> **WHAT YOU NEED TO DO**
Look through the data below for the string "eslot", and copy every line where it turns up.

> **THE RECORDS**
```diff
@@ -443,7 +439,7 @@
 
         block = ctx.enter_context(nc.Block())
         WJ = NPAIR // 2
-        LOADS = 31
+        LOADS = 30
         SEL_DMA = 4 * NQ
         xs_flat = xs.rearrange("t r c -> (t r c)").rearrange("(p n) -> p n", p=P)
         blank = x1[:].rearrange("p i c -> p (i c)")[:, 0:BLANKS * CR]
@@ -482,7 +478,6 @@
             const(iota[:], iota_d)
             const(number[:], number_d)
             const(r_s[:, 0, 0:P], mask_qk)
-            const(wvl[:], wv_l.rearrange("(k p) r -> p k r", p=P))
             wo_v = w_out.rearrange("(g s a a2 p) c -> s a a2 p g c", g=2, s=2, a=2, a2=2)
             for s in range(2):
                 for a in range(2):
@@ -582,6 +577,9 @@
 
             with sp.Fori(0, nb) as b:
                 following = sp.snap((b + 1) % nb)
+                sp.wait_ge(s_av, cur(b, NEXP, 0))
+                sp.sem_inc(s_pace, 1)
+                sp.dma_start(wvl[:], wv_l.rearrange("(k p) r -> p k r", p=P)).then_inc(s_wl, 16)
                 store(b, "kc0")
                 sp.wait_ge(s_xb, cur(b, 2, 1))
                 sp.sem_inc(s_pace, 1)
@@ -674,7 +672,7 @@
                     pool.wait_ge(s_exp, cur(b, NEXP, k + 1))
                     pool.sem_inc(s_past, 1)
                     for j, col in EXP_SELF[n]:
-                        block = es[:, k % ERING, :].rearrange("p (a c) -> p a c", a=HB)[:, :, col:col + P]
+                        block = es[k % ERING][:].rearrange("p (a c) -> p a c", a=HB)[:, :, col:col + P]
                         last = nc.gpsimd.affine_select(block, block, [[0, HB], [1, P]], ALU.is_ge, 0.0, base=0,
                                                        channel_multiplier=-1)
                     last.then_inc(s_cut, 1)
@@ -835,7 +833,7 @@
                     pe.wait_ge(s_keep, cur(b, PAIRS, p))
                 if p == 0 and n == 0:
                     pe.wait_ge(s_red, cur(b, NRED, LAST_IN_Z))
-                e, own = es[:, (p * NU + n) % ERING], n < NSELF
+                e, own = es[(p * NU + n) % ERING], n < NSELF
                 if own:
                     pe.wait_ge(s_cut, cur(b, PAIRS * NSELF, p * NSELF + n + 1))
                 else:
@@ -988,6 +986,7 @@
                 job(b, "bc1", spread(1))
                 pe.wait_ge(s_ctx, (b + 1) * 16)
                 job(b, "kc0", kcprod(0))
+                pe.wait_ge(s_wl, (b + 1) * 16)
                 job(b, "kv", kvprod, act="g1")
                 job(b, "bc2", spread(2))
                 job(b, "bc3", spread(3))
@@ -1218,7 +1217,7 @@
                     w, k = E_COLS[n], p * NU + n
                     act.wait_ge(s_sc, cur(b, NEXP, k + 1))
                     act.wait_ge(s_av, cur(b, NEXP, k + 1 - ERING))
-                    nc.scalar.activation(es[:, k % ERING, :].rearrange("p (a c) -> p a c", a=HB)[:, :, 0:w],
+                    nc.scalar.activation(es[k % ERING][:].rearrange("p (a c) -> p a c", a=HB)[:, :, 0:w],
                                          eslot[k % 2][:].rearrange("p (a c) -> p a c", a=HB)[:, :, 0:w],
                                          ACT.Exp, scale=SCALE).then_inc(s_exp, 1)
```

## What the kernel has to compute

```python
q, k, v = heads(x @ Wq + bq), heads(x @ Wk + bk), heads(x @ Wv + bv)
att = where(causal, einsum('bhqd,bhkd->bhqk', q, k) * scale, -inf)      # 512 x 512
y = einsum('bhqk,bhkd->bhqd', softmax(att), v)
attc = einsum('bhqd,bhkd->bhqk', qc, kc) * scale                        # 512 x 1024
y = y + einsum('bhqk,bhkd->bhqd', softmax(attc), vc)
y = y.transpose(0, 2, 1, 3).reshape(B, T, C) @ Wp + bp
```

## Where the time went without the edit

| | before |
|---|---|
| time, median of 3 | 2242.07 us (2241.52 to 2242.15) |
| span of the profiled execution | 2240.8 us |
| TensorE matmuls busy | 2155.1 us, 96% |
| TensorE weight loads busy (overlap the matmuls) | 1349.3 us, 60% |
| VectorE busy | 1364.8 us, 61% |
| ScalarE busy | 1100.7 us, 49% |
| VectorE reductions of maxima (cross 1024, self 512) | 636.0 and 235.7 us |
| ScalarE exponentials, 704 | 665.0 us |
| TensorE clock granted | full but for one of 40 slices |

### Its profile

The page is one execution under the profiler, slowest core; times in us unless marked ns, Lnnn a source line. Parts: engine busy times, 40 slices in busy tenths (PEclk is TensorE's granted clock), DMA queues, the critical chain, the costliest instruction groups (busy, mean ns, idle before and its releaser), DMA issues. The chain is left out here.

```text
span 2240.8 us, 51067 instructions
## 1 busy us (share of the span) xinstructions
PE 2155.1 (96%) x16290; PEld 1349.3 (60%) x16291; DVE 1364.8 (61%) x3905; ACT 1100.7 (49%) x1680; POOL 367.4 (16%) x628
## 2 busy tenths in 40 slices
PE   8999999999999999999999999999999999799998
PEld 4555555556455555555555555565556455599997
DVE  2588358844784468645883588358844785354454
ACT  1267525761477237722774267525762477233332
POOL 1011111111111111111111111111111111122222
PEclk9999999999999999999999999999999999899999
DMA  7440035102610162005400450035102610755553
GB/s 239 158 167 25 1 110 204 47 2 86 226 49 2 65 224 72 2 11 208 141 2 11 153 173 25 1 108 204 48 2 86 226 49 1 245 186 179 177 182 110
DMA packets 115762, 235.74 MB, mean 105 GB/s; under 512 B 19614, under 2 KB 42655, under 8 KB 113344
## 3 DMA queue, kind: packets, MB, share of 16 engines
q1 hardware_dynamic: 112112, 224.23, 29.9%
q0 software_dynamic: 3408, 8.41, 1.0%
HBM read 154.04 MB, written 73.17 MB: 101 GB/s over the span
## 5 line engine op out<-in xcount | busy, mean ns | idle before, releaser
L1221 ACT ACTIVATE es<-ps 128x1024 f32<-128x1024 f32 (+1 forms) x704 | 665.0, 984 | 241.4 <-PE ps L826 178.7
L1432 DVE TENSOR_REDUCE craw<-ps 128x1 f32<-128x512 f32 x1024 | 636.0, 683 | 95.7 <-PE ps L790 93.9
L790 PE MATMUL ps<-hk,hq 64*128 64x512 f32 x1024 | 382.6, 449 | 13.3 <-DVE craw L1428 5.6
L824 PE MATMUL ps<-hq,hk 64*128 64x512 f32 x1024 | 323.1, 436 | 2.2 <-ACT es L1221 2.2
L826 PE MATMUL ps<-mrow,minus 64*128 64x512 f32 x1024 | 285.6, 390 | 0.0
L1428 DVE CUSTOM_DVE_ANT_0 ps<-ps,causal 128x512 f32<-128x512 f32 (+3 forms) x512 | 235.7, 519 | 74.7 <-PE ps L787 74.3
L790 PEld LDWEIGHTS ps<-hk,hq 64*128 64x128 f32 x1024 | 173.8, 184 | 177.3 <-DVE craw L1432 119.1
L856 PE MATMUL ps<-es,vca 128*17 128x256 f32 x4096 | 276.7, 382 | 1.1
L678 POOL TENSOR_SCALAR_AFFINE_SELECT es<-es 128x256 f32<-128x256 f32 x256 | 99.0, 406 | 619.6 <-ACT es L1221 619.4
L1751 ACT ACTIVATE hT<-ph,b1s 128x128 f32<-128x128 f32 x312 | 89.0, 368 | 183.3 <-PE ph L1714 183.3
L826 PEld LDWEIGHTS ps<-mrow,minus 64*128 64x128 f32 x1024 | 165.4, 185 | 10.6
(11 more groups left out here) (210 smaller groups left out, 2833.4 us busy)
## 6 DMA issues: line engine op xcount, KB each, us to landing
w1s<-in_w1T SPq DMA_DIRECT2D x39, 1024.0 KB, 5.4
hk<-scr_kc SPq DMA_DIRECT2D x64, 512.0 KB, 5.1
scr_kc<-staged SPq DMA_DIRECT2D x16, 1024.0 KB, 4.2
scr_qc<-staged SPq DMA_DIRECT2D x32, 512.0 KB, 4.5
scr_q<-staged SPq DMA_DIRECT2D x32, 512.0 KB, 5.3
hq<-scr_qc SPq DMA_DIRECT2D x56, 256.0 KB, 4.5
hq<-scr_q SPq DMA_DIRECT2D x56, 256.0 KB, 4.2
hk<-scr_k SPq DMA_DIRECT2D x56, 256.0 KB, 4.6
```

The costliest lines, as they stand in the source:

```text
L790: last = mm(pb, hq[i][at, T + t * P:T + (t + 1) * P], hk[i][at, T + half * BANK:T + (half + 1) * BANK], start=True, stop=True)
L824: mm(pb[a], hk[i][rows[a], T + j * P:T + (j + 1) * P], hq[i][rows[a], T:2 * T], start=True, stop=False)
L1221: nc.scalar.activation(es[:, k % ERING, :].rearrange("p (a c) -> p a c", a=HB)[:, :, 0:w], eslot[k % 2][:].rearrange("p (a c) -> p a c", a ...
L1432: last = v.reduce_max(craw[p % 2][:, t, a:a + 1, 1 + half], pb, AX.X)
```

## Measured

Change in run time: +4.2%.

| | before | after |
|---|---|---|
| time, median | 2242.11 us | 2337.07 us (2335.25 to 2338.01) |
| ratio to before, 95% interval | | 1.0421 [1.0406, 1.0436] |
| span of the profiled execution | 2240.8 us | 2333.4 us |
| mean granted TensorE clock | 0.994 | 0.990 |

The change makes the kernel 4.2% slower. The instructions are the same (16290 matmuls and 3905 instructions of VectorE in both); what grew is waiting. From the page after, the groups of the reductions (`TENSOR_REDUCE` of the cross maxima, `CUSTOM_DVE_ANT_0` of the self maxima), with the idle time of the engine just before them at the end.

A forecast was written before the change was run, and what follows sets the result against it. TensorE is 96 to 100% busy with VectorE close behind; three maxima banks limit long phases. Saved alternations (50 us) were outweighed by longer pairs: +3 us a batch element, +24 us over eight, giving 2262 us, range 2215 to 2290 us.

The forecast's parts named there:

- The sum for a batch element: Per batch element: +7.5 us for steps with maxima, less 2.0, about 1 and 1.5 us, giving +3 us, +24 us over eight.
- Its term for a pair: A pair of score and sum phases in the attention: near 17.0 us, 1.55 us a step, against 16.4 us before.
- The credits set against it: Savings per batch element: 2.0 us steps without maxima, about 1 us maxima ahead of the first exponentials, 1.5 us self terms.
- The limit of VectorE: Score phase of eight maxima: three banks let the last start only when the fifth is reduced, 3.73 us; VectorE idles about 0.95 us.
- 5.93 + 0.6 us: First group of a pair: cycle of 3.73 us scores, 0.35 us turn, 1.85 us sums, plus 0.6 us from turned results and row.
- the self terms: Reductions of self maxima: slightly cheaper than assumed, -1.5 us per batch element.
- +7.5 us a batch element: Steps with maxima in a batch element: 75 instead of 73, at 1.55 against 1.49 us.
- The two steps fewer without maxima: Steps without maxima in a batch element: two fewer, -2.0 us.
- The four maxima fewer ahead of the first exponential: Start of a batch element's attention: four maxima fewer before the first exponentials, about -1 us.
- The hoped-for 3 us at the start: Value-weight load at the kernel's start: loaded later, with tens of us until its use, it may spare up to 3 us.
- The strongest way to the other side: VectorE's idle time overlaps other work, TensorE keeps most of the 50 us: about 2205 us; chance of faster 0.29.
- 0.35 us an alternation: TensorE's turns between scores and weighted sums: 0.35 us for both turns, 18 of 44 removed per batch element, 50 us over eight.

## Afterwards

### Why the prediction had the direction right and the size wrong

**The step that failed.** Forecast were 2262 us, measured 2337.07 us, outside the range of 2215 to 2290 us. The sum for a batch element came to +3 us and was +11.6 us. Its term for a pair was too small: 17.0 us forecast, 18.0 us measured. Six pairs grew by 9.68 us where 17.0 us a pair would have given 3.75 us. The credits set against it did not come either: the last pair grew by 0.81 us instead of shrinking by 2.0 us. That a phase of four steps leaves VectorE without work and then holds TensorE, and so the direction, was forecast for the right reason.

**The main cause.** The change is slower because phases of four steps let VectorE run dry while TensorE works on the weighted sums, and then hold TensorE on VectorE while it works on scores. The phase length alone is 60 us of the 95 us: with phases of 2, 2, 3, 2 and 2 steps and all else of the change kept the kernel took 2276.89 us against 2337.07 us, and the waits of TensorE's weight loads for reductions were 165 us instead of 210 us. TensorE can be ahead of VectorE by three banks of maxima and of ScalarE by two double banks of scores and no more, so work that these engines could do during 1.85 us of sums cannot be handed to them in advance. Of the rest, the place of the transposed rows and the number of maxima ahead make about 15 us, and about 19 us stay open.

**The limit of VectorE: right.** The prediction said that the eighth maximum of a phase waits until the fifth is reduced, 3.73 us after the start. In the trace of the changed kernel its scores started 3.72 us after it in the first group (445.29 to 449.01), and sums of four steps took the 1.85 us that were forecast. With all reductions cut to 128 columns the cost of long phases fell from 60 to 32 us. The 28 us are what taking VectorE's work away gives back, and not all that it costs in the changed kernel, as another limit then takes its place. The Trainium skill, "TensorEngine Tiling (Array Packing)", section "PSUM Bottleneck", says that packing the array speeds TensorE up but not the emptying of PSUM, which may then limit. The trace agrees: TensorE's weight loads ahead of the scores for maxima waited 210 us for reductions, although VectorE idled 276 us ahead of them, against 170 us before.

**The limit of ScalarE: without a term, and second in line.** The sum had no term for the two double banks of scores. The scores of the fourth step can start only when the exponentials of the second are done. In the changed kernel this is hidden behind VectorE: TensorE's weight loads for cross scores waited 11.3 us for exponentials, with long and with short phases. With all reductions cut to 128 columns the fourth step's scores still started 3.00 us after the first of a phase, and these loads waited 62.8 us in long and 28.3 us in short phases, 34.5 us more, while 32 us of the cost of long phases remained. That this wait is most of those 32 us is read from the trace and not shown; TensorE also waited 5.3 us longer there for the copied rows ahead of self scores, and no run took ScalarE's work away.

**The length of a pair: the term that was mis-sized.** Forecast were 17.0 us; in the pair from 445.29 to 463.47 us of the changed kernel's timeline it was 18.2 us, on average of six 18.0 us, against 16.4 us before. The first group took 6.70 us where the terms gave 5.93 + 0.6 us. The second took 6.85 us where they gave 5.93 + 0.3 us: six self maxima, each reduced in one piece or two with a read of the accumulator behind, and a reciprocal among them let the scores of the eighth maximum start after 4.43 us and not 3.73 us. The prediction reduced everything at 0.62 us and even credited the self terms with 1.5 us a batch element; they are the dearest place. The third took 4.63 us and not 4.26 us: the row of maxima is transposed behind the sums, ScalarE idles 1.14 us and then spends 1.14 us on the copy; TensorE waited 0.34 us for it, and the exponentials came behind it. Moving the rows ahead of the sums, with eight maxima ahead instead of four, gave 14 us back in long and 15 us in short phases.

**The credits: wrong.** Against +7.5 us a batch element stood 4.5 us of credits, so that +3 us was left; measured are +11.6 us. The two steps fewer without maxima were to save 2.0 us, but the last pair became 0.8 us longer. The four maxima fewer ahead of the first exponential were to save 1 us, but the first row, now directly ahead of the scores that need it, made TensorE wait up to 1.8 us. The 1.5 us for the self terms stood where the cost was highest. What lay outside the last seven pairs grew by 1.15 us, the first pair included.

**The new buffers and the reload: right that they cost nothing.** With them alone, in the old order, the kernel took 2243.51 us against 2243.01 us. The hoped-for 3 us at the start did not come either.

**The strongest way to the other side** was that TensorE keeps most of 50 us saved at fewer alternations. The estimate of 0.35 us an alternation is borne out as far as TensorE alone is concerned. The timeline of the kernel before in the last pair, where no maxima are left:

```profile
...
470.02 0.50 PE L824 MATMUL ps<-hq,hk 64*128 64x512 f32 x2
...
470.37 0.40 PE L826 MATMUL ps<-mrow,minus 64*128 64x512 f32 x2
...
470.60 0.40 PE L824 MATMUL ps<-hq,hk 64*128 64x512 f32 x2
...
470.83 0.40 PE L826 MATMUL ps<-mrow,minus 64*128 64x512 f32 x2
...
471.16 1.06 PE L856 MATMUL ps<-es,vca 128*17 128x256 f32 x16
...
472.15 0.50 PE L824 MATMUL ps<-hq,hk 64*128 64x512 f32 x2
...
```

> **RESPONSE TO THE EXERCISE**
                                          eslot[k % 2][:].rearrange("p (a c) -> p a c", a=HB)[:, :, 0:w],
L1221: nc.scalar.activation(es[:, k % ERING, :].rearrange("p (a c) -> p a c", a=HB)[:, :, 0:w], eslot[k % 2][:].rearrange("p (a c) -> p a c", a ...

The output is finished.